(Data records)
====
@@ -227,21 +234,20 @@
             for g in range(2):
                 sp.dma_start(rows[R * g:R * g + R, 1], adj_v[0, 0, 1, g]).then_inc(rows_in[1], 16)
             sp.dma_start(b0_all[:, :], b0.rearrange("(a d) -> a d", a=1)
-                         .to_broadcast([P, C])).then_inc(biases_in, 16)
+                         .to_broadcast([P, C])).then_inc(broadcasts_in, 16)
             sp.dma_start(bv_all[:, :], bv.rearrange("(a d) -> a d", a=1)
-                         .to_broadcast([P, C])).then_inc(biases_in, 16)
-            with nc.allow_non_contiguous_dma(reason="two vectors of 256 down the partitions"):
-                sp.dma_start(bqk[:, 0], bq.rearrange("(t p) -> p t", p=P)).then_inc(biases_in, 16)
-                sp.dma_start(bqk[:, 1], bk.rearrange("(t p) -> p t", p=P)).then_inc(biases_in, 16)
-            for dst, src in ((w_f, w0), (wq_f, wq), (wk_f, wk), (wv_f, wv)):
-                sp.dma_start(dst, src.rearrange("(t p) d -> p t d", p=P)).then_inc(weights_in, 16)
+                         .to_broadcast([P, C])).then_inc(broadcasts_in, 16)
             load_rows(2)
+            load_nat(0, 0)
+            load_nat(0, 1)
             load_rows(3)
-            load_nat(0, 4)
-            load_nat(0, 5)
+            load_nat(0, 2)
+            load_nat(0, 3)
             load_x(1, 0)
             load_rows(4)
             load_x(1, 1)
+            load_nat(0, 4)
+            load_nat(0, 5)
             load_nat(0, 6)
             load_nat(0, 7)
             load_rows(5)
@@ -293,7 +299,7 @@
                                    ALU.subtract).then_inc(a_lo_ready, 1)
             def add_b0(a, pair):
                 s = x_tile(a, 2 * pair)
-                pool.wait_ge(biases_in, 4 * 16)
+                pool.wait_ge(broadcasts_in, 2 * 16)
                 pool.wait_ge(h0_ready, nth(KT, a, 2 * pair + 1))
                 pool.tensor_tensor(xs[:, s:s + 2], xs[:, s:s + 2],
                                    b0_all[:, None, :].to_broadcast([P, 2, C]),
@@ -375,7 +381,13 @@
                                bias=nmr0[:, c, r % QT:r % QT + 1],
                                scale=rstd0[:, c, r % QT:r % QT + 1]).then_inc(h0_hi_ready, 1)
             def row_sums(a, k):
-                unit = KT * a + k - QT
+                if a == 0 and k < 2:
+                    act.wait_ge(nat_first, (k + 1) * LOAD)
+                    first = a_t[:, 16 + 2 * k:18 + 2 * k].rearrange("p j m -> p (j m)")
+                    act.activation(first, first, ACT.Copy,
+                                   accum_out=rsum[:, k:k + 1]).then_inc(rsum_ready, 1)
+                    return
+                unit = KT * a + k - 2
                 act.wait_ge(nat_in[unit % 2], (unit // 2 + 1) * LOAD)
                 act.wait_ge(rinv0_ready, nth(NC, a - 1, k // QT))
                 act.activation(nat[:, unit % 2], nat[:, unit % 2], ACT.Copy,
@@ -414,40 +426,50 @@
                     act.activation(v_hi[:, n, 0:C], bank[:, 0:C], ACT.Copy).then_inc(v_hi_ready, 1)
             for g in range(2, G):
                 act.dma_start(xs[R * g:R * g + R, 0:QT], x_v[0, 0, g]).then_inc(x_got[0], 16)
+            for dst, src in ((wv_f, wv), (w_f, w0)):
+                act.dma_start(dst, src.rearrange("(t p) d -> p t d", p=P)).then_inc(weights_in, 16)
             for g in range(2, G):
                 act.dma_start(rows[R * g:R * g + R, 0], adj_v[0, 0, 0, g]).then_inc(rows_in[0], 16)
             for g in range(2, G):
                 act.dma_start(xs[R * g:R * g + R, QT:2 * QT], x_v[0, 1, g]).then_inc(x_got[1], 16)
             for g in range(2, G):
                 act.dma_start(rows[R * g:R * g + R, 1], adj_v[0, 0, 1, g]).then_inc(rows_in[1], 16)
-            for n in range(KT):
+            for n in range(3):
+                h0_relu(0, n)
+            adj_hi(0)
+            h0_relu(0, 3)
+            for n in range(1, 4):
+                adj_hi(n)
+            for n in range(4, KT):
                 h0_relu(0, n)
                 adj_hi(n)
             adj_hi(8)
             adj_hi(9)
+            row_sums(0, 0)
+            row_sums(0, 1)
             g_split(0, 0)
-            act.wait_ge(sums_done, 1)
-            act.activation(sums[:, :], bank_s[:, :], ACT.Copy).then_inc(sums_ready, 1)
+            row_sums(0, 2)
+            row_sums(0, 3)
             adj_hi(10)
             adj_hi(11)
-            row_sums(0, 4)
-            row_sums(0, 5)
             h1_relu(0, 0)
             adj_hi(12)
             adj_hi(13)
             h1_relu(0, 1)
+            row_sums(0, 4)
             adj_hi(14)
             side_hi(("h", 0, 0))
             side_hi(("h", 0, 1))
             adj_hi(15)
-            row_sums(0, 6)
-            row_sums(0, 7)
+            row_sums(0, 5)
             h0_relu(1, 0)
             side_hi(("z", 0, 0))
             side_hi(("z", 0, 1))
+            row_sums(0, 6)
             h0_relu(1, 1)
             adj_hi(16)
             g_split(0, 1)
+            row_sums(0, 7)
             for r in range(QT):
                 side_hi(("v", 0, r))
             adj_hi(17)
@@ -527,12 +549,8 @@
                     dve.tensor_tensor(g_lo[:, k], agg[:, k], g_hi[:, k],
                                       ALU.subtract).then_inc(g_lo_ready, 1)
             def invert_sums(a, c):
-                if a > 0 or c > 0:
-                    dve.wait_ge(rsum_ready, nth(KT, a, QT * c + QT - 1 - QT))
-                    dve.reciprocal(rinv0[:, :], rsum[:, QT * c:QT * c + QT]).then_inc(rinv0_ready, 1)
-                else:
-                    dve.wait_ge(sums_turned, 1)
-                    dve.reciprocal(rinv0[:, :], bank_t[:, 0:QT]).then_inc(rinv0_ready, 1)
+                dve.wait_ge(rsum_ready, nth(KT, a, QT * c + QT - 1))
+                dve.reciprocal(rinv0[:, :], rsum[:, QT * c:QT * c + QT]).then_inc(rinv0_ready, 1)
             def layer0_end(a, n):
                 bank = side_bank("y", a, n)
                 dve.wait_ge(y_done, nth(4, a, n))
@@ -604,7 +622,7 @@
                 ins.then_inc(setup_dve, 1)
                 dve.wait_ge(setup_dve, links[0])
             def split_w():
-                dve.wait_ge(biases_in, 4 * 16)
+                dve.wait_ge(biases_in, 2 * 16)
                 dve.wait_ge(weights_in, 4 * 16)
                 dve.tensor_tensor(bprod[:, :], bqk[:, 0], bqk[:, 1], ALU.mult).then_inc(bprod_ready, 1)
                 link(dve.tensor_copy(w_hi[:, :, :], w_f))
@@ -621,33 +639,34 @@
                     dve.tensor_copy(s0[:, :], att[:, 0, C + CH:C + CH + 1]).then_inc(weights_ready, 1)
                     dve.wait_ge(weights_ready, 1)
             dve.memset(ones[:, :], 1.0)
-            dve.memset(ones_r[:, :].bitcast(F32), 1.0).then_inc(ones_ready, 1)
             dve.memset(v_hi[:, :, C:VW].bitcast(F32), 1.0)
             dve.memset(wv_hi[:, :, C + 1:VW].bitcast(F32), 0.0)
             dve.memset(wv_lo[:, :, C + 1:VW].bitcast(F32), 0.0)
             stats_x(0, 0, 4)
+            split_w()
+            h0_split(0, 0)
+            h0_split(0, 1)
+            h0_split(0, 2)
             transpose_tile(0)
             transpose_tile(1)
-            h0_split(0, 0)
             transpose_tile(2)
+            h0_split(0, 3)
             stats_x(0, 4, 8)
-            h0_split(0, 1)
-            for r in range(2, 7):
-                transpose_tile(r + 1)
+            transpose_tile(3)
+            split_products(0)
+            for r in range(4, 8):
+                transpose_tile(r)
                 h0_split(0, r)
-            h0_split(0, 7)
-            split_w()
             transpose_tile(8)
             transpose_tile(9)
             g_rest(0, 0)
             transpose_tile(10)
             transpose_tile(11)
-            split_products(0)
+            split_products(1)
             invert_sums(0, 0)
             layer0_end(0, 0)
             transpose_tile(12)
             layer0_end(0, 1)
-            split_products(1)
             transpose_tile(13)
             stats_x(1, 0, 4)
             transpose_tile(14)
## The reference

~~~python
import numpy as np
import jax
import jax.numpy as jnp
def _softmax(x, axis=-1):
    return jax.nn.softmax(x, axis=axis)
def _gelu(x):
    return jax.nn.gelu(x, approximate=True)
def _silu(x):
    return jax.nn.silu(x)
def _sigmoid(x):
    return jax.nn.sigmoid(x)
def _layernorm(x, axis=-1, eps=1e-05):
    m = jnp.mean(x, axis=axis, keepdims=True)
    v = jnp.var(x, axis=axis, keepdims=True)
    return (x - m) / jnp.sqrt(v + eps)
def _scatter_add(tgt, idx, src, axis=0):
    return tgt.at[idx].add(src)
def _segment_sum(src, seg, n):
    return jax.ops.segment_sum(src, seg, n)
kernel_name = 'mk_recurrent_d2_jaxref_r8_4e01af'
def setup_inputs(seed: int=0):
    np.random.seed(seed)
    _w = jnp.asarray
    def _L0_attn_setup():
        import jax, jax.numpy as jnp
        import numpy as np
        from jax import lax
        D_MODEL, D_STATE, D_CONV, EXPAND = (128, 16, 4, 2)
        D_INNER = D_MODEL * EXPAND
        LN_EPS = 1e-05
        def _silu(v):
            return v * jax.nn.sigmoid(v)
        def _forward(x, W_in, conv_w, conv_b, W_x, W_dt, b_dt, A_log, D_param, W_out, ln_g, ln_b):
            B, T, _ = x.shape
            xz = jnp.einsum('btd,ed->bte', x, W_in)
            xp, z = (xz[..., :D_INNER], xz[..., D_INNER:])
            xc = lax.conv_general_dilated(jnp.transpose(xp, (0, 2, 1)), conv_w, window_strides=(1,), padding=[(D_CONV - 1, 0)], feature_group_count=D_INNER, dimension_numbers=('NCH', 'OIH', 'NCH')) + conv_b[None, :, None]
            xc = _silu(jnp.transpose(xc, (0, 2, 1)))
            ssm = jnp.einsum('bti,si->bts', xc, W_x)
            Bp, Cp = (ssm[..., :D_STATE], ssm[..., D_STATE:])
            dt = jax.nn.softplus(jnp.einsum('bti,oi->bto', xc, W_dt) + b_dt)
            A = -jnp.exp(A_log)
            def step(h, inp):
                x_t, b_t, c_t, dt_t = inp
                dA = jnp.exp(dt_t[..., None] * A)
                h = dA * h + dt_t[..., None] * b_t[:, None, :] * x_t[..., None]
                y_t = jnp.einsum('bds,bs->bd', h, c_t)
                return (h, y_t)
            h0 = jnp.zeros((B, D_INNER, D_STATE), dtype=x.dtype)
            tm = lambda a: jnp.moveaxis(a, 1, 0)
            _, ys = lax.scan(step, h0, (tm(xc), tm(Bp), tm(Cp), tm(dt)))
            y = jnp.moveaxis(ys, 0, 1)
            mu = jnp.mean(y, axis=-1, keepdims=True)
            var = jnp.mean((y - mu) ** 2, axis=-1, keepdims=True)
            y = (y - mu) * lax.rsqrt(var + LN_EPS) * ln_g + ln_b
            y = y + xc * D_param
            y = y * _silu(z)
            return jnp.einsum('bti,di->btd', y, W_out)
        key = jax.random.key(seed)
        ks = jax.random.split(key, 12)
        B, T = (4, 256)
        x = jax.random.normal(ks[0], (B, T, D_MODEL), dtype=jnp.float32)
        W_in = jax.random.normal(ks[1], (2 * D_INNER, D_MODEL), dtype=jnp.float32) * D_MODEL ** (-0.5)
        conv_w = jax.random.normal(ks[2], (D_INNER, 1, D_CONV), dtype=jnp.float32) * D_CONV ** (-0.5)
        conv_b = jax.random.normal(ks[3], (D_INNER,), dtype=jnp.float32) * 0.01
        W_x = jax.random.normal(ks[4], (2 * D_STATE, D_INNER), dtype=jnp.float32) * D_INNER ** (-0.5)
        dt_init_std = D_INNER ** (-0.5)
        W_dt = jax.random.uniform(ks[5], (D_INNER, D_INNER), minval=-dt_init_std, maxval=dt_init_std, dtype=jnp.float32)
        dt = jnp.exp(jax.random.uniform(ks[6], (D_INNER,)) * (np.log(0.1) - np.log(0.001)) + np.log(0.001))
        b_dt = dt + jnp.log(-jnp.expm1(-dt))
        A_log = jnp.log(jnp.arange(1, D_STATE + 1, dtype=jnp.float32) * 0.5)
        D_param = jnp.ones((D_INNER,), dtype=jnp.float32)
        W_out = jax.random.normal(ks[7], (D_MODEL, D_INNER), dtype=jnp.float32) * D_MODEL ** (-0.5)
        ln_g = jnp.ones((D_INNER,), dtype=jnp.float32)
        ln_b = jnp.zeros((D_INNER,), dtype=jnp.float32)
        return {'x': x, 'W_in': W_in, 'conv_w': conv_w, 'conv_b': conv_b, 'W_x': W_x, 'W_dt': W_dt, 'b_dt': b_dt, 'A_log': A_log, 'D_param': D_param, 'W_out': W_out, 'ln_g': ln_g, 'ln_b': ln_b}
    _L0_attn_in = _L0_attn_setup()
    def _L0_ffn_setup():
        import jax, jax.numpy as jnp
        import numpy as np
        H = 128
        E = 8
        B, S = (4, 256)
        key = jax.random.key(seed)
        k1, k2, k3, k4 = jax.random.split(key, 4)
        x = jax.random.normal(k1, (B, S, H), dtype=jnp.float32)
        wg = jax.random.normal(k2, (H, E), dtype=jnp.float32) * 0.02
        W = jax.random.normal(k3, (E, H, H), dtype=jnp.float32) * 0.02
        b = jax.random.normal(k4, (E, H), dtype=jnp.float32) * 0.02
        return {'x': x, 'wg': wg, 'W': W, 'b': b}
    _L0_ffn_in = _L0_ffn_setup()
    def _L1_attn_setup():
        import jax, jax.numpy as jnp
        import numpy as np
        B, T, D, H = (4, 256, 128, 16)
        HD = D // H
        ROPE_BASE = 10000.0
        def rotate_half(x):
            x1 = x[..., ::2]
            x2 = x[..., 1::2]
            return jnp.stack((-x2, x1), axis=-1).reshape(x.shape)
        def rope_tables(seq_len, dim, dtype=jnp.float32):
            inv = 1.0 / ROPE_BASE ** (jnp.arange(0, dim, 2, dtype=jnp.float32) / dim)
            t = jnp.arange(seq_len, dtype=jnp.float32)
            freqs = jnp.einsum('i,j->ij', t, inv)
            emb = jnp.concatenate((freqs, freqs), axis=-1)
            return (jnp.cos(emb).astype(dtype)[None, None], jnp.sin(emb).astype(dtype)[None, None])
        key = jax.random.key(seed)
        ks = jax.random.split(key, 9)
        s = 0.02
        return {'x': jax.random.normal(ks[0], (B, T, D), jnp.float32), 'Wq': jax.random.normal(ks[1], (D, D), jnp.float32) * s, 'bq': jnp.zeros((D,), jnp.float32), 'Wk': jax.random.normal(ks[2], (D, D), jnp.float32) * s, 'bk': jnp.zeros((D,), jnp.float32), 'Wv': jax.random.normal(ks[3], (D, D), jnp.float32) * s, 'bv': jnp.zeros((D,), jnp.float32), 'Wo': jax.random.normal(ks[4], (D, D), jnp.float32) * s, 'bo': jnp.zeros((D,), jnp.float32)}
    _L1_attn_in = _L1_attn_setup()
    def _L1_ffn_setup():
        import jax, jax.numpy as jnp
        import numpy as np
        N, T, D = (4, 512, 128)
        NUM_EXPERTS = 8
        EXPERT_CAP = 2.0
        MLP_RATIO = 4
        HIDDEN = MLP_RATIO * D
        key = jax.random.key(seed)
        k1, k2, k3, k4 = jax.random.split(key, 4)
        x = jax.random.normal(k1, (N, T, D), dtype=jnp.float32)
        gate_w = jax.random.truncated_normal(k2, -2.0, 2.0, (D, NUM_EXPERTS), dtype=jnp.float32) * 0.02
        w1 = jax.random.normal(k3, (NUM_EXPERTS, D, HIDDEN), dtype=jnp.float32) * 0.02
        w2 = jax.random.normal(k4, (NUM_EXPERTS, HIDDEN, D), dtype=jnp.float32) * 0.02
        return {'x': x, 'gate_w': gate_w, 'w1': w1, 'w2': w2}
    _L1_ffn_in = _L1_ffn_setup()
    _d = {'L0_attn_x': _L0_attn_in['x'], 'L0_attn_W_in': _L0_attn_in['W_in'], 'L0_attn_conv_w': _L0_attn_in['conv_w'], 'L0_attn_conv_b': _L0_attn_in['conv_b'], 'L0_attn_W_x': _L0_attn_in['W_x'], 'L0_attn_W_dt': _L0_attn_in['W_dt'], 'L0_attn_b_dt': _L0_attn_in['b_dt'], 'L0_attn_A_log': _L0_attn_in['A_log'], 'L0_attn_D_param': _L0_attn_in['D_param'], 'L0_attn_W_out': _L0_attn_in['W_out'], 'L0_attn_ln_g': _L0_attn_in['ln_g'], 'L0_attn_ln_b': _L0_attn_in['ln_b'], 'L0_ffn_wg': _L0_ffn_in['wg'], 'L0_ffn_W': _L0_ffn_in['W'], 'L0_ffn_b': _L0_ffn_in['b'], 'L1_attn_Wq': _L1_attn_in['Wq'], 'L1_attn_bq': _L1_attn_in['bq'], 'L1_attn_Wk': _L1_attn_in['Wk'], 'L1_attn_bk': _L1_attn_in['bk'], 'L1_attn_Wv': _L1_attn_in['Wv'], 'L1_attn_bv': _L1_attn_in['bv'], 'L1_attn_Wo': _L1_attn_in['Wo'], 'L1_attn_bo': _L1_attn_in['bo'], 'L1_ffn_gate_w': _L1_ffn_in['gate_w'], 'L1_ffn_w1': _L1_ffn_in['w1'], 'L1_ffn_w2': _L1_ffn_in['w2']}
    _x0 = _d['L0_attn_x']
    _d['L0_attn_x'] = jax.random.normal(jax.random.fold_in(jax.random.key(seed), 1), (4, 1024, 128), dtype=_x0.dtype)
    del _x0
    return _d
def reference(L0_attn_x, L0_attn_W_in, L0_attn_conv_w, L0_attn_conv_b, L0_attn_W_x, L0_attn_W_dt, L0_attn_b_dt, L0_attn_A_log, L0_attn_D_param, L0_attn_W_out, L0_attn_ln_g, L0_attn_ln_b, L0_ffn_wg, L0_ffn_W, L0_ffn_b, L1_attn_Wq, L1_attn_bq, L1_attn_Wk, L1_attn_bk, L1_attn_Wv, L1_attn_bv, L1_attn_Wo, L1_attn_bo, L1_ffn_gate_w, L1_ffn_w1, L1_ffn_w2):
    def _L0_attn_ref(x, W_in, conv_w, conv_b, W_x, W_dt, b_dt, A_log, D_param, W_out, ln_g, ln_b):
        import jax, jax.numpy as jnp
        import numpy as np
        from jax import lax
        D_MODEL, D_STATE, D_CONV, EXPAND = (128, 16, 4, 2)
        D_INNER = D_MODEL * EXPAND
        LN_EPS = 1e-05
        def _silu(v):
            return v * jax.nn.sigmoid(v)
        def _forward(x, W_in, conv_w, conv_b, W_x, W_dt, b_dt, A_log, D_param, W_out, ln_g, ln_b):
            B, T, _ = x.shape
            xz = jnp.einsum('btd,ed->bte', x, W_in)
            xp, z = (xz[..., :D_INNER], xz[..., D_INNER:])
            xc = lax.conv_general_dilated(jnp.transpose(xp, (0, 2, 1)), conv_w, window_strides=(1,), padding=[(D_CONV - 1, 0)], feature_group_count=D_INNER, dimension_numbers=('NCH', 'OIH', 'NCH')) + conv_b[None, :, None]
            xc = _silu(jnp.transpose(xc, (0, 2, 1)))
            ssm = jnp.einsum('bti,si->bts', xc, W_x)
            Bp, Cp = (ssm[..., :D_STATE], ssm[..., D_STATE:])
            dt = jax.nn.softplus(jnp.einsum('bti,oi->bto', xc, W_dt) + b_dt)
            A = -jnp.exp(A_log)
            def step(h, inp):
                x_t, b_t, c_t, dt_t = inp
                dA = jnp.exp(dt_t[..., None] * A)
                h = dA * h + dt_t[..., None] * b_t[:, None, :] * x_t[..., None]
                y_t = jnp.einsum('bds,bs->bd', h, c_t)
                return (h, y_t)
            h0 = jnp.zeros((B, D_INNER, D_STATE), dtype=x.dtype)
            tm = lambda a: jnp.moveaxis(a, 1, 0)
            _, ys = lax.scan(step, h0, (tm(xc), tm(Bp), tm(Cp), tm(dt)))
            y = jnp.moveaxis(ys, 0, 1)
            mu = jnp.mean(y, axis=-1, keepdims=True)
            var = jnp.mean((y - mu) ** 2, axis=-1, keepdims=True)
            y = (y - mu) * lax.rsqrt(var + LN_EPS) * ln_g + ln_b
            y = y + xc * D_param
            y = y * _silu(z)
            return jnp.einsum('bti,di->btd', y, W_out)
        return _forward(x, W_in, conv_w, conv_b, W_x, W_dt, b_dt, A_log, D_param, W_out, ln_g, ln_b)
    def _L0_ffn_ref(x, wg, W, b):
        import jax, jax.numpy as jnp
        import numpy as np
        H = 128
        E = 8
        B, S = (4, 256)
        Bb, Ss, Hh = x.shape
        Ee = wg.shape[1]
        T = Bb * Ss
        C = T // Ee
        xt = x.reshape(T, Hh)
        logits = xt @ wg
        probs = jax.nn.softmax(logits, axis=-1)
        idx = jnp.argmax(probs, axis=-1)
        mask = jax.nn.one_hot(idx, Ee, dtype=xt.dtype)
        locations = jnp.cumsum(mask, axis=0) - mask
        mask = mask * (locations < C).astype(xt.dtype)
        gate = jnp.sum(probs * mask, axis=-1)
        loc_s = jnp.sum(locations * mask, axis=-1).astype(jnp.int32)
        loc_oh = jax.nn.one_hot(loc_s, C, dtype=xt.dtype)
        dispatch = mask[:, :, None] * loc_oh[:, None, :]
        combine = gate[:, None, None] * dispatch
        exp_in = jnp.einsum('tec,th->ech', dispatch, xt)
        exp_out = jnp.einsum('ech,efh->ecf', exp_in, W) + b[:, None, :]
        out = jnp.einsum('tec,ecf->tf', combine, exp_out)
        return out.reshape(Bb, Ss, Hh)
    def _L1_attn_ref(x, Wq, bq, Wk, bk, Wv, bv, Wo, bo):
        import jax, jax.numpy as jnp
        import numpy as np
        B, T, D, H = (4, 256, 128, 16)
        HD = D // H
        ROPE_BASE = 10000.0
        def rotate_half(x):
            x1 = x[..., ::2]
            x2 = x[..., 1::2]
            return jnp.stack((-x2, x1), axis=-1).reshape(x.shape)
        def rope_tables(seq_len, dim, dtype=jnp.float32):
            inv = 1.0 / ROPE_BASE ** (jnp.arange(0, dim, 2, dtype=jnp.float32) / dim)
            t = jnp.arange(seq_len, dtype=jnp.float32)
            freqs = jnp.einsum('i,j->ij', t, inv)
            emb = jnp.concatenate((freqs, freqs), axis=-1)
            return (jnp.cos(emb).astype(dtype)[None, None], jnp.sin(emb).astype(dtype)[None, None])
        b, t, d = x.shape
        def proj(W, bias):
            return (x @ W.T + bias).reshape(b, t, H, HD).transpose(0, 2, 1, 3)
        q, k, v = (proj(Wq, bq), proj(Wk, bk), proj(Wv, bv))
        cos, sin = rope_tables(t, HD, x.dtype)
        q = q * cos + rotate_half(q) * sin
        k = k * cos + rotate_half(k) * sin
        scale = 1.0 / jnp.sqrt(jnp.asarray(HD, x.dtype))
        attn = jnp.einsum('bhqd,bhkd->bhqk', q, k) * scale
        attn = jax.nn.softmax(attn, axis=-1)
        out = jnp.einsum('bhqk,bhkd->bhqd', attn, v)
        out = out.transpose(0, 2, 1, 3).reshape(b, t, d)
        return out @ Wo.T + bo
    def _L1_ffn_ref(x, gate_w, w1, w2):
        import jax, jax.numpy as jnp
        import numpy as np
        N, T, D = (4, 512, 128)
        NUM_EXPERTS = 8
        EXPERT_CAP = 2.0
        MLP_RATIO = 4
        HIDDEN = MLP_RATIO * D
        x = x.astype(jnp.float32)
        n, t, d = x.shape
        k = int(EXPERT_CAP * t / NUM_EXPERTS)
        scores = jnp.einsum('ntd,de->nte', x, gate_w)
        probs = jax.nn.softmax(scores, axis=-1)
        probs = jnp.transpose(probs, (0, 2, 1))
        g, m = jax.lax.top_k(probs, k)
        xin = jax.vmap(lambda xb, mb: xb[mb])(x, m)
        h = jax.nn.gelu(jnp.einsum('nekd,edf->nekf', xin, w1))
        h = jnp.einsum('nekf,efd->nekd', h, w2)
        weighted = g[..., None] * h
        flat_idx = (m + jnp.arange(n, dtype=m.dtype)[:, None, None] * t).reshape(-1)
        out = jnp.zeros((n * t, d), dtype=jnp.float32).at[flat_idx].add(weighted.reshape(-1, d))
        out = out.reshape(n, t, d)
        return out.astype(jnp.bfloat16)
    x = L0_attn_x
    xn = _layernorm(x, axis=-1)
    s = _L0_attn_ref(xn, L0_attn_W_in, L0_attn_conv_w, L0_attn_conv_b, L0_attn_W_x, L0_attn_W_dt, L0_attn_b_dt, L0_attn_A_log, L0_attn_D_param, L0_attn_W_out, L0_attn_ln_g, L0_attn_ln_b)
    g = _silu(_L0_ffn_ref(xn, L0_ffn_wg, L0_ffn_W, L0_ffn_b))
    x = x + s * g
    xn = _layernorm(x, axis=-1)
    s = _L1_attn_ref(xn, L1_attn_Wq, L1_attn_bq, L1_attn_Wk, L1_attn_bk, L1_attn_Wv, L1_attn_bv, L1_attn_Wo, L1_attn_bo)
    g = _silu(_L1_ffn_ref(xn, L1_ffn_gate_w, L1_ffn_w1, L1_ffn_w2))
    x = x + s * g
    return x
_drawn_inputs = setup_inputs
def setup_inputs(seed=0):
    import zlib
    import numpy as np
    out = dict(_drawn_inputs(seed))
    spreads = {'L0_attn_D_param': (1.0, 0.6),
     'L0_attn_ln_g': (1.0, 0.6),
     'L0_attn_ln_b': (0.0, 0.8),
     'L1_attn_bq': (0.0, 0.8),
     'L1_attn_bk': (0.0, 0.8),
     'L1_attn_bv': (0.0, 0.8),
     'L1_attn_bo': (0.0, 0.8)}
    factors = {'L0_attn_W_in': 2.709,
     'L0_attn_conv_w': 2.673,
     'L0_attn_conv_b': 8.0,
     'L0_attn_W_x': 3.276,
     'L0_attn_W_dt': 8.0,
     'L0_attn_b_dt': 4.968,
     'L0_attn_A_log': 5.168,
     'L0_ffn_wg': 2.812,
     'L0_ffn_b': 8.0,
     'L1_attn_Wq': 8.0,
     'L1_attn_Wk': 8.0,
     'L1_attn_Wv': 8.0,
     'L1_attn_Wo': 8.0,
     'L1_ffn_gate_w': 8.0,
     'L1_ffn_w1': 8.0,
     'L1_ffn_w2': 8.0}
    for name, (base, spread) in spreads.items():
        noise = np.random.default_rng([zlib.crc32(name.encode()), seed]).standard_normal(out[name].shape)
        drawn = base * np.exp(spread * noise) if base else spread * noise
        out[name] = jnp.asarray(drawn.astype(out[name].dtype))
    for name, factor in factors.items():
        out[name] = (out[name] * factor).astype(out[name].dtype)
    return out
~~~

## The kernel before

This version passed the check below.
====
## Directions:
In the lines above, find each one with "items" and list it.

## Solution for this task:
    for name, (base, spread) in spreads.items():
    for name, factor in factors.items():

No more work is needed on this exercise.